За исключением просьбы сыграть вместо "Вальса роз" фразу Вентейля, Сван
никогда не просил ее играть его любимые вещи и не собирался воспитывать ее
вкус ни в музыке, ни в литературе. Он не закрывал глаз на то, что Одетта
неумна. Она очень просила Свана рассказать ей о великих поэтах и воображала,
что сейчас он произнесет высокопарную или страстную речь во вкусе виконта де
Борелли[112] или даже еще более трогательную. Она поинтересовалась, не было
ли в жизни Вермеера Дельфтского любовной драмы и не женщина ли вдохновляла
его, а когда Сван ответил, что ему ничего про это не известно, она утратила
к Вермееру всякий интерес. Она часто говорила: "Я убеждена, что если бы все
это была правда, если бы поэты думали так, как они пишут, то, конечно, не
было бы на свете ничего прекраснее поэзии. Но многие из них до крайности
корыстолюбивы. Я ведь их немного знаю, одна моя приятельница любила
человека, который называл себя поэтом. В стихах он только и говорил что о
любви, о небе, о звездах. И как же он ее надул! Она на него ухлопала больше
трехсот тысяч франков". Когда Сван пытался объяснить Одетте, в чем красота
художественного произведения, как нужно понимать стихи или картины, Одетта
сейчас же переставала его слушать. "Да... а ведь я ничего этого не знала",
- говорила она.

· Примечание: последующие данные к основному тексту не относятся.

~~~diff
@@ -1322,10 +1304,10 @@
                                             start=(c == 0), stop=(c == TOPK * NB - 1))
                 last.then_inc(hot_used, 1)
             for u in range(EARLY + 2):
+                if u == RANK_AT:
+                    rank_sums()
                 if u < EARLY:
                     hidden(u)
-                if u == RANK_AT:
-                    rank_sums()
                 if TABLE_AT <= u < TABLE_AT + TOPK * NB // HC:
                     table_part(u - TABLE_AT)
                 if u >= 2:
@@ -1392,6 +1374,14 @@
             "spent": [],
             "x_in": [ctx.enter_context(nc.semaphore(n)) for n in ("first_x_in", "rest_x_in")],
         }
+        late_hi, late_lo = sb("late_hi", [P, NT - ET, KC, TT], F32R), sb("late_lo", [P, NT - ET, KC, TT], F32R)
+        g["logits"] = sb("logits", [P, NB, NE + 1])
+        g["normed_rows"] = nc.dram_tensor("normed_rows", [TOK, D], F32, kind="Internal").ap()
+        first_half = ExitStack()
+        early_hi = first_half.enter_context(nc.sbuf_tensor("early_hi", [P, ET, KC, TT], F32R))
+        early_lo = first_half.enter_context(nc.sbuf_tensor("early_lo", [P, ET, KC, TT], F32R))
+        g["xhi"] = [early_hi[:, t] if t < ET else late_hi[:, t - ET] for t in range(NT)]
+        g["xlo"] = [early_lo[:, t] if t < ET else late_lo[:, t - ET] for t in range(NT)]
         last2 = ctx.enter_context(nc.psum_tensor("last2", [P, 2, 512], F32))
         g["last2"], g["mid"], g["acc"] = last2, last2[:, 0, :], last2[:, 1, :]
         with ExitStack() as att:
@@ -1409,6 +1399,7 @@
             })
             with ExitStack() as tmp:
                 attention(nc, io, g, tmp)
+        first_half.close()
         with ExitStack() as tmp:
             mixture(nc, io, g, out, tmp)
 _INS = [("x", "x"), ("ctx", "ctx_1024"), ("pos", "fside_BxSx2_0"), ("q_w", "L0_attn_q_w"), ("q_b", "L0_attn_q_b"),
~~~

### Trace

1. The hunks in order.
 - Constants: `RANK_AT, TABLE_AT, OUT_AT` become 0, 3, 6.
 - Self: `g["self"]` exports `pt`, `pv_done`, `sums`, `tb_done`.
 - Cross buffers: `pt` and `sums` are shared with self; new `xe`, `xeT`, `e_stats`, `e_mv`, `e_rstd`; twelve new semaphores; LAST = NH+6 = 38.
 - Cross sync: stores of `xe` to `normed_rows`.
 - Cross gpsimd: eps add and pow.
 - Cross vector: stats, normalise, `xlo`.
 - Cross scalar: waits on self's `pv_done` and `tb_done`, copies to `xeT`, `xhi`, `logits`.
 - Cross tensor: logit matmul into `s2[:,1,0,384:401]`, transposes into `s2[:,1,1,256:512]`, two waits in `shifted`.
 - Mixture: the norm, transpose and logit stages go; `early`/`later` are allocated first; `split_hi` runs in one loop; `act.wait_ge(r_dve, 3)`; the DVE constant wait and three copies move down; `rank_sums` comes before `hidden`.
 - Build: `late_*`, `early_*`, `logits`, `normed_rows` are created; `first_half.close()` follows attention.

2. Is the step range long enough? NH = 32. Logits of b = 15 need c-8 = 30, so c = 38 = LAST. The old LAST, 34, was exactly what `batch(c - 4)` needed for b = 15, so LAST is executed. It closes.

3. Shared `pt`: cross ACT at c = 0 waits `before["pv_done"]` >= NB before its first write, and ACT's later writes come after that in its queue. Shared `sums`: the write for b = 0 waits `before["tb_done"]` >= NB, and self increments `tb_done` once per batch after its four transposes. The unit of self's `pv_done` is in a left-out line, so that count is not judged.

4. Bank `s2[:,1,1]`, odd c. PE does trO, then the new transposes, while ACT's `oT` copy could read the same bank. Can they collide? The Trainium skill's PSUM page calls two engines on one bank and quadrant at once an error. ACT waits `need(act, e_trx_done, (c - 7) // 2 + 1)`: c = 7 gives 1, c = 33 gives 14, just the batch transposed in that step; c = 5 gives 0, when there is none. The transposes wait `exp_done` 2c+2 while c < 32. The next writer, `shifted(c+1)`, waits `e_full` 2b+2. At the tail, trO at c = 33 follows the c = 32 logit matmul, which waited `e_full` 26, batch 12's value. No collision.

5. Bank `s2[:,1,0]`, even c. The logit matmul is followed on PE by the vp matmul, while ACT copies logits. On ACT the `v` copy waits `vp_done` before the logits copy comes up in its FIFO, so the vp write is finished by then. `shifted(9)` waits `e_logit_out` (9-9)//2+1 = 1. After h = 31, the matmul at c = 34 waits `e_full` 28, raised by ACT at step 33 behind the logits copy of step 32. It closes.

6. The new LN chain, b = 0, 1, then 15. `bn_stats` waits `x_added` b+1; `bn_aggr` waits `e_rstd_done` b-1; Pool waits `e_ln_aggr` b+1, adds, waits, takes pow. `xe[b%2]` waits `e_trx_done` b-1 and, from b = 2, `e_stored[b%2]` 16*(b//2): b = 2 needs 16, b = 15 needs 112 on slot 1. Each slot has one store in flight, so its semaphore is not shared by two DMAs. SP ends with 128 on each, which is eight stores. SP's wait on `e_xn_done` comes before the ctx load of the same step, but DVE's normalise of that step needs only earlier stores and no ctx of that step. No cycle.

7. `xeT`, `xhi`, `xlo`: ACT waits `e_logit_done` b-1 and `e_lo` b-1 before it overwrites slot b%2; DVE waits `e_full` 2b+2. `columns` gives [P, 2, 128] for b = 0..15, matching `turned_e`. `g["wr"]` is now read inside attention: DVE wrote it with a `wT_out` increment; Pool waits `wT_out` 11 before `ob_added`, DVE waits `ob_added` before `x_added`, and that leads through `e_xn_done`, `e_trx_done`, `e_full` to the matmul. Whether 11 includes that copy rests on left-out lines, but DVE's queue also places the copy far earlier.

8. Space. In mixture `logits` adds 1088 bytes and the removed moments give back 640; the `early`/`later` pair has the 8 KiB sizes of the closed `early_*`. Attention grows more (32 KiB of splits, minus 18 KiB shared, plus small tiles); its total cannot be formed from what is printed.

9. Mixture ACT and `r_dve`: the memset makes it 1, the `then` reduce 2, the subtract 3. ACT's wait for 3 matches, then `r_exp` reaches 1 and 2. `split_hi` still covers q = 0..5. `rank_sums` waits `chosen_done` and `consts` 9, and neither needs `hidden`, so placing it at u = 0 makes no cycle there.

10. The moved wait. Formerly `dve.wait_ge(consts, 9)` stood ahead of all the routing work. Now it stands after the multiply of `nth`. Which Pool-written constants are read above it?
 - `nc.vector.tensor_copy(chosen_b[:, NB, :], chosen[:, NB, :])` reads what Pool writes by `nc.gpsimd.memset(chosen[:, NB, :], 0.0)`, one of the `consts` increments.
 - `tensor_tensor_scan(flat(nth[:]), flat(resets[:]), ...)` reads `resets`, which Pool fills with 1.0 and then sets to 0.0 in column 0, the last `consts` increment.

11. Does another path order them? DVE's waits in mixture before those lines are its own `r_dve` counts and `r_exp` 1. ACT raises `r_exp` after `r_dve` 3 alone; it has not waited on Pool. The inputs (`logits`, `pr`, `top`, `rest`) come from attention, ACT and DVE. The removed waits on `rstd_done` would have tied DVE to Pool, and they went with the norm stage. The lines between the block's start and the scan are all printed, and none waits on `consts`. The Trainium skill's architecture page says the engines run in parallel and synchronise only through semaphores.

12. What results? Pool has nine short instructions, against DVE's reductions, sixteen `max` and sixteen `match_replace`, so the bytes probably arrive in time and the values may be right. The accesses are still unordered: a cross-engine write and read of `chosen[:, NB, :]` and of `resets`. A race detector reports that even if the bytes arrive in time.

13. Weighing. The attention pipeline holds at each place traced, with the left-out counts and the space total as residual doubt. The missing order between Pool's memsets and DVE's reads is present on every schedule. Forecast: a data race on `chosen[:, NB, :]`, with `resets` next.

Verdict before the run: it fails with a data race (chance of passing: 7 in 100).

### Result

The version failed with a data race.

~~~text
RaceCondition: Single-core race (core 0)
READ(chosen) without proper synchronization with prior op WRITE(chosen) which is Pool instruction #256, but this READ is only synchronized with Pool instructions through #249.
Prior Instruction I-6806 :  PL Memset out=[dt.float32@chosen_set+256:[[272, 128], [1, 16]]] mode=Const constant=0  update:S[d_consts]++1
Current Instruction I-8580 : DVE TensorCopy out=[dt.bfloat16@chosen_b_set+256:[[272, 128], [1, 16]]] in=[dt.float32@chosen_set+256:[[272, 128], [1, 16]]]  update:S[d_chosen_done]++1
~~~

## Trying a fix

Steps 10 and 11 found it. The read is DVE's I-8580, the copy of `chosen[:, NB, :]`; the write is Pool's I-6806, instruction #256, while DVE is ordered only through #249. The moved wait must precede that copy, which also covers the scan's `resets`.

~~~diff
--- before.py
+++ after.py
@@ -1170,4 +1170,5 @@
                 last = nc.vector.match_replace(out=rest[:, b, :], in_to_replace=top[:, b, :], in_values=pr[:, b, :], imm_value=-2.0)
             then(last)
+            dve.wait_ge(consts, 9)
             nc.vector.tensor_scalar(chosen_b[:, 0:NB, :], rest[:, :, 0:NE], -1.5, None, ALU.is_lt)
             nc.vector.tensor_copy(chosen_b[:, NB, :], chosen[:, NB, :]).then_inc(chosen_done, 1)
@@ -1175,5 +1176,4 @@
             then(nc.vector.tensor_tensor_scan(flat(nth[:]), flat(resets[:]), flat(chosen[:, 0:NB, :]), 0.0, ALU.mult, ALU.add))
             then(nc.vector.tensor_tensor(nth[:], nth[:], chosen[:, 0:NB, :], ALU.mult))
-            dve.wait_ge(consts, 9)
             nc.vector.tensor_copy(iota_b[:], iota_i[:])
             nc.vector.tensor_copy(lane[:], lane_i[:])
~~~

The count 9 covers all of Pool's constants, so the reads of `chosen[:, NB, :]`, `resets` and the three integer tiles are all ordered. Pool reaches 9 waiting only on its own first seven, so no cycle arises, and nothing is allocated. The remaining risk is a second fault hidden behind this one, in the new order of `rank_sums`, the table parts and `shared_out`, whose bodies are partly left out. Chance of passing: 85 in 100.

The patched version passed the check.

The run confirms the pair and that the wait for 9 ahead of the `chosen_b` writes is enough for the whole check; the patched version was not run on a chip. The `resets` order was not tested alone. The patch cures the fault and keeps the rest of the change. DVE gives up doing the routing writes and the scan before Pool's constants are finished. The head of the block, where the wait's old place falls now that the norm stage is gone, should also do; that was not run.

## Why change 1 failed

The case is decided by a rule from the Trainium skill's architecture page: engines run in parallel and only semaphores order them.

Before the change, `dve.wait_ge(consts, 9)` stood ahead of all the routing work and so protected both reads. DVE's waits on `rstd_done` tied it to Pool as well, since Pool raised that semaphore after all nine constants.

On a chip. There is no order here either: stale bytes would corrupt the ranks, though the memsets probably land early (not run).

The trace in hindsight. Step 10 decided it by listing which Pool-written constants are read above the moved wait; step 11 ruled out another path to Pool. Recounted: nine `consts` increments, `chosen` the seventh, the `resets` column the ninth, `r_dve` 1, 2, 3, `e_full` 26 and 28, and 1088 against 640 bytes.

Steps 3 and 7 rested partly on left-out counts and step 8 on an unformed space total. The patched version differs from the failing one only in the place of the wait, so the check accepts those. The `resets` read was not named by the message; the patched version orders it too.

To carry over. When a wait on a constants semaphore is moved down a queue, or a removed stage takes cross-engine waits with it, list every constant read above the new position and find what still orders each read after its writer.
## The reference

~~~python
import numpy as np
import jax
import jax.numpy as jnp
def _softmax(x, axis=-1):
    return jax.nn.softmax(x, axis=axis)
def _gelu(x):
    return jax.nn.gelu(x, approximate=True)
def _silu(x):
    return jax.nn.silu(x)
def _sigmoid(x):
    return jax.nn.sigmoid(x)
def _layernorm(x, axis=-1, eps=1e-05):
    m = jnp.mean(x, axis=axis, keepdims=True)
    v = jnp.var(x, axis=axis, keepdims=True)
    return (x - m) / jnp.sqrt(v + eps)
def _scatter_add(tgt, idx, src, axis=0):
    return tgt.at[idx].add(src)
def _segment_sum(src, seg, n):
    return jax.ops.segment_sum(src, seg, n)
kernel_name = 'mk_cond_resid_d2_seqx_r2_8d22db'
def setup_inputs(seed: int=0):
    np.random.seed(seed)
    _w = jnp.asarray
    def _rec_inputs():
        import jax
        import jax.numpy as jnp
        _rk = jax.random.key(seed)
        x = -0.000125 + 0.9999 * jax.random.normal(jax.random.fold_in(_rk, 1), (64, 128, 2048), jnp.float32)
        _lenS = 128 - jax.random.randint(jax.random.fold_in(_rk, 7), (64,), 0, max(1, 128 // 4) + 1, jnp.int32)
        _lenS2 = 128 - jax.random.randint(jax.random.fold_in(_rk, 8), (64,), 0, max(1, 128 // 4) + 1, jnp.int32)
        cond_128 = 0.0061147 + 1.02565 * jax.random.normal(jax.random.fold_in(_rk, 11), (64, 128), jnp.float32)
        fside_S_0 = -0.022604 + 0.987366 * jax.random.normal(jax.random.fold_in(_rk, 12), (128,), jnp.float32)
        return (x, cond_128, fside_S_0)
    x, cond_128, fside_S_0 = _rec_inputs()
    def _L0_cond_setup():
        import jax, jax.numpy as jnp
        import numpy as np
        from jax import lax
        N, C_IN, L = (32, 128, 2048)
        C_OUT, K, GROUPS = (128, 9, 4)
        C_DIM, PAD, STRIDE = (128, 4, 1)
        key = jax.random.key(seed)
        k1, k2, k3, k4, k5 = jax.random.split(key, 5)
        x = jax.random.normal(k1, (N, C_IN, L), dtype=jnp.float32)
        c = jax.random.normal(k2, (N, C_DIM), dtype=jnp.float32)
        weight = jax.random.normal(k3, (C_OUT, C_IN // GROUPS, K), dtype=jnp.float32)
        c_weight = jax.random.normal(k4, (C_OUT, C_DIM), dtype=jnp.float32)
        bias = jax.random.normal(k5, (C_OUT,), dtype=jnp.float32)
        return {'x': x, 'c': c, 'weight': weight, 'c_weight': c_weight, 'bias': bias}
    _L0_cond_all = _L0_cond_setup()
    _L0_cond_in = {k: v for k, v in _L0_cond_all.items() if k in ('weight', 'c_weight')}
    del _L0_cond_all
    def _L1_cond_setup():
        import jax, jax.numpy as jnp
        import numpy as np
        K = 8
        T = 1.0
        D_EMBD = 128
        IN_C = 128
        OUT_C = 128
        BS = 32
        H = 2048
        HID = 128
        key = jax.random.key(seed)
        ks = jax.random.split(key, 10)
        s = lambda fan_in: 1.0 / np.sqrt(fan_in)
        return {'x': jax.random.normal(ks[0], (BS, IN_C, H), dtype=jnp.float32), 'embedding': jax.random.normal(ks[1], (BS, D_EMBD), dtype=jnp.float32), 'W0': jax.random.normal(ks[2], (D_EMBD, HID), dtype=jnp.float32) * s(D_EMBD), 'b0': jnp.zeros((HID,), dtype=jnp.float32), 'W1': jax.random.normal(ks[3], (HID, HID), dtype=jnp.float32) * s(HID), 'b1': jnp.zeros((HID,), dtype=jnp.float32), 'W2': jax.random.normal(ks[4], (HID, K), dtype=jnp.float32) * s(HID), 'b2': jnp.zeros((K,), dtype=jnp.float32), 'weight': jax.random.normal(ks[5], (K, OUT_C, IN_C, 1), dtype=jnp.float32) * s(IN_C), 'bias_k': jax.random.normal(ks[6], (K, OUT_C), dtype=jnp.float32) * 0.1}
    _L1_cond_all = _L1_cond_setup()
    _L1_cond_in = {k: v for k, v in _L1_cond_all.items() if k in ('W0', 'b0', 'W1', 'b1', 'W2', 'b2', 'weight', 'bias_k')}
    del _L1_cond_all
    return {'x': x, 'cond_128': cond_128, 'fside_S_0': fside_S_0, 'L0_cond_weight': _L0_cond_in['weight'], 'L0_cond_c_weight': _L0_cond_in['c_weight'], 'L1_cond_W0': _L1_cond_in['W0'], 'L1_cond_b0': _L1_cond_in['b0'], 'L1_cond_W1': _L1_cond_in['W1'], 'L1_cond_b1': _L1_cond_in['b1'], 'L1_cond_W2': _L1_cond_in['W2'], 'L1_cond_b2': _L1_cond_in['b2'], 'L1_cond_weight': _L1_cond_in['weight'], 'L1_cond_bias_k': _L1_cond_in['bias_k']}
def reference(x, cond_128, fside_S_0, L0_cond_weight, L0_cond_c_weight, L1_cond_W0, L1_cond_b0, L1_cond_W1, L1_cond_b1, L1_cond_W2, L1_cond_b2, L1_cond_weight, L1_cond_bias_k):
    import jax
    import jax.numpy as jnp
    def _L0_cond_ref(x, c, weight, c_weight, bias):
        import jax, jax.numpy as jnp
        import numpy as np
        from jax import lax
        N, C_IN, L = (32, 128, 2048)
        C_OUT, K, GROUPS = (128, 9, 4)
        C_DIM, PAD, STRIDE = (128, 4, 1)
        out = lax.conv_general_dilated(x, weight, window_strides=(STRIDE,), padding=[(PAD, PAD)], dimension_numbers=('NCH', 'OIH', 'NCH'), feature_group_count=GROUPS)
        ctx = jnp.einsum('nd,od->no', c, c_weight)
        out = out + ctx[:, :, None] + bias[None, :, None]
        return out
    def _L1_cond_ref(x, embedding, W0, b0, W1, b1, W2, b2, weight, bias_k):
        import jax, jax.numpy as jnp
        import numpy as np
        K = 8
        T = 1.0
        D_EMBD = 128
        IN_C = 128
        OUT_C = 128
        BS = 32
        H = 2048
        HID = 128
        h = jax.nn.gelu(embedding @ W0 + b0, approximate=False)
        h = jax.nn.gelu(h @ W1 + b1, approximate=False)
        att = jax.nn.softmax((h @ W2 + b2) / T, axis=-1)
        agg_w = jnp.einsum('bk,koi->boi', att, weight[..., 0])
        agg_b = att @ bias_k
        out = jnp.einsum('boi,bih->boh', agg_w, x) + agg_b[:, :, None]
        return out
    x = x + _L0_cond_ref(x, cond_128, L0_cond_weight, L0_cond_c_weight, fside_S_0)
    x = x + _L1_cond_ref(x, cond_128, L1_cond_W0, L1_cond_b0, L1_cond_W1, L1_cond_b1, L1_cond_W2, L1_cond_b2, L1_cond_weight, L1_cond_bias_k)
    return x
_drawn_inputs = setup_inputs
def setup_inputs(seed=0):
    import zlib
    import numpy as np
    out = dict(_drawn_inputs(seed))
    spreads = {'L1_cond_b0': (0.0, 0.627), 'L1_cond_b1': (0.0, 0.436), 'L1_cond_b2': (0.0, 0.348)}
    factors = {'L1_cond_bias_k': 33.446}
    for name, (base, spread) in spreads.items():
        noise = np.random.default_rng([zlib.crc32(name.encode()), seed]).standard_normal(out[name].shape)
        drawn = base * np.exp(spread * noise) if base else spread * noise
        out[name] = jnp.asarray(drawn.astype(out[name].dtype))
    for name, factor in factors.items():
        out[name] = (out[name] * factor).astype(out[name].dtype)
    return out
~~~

Сван между тем чувствовал, как велико было ее
разочарование, и предпочитал лгать - он уверял, что это еще только самое
начало, что это еще сравнительно пустяки, что ему пока некогда углубляться,
что тут еще много всякого другого. "Всякого другого? - живо обращалась она
к нему. - Чего же именно?.. Ну скажи!" Но он молчал - он предвидел, что
все это покажется ей незначительным и непохожим на то, чего она ожидала,
менее ошеломляющим и менее трогательным, и боялся, как бы она,
разочаровавшись в искусстве, не разочаровалась и в любви.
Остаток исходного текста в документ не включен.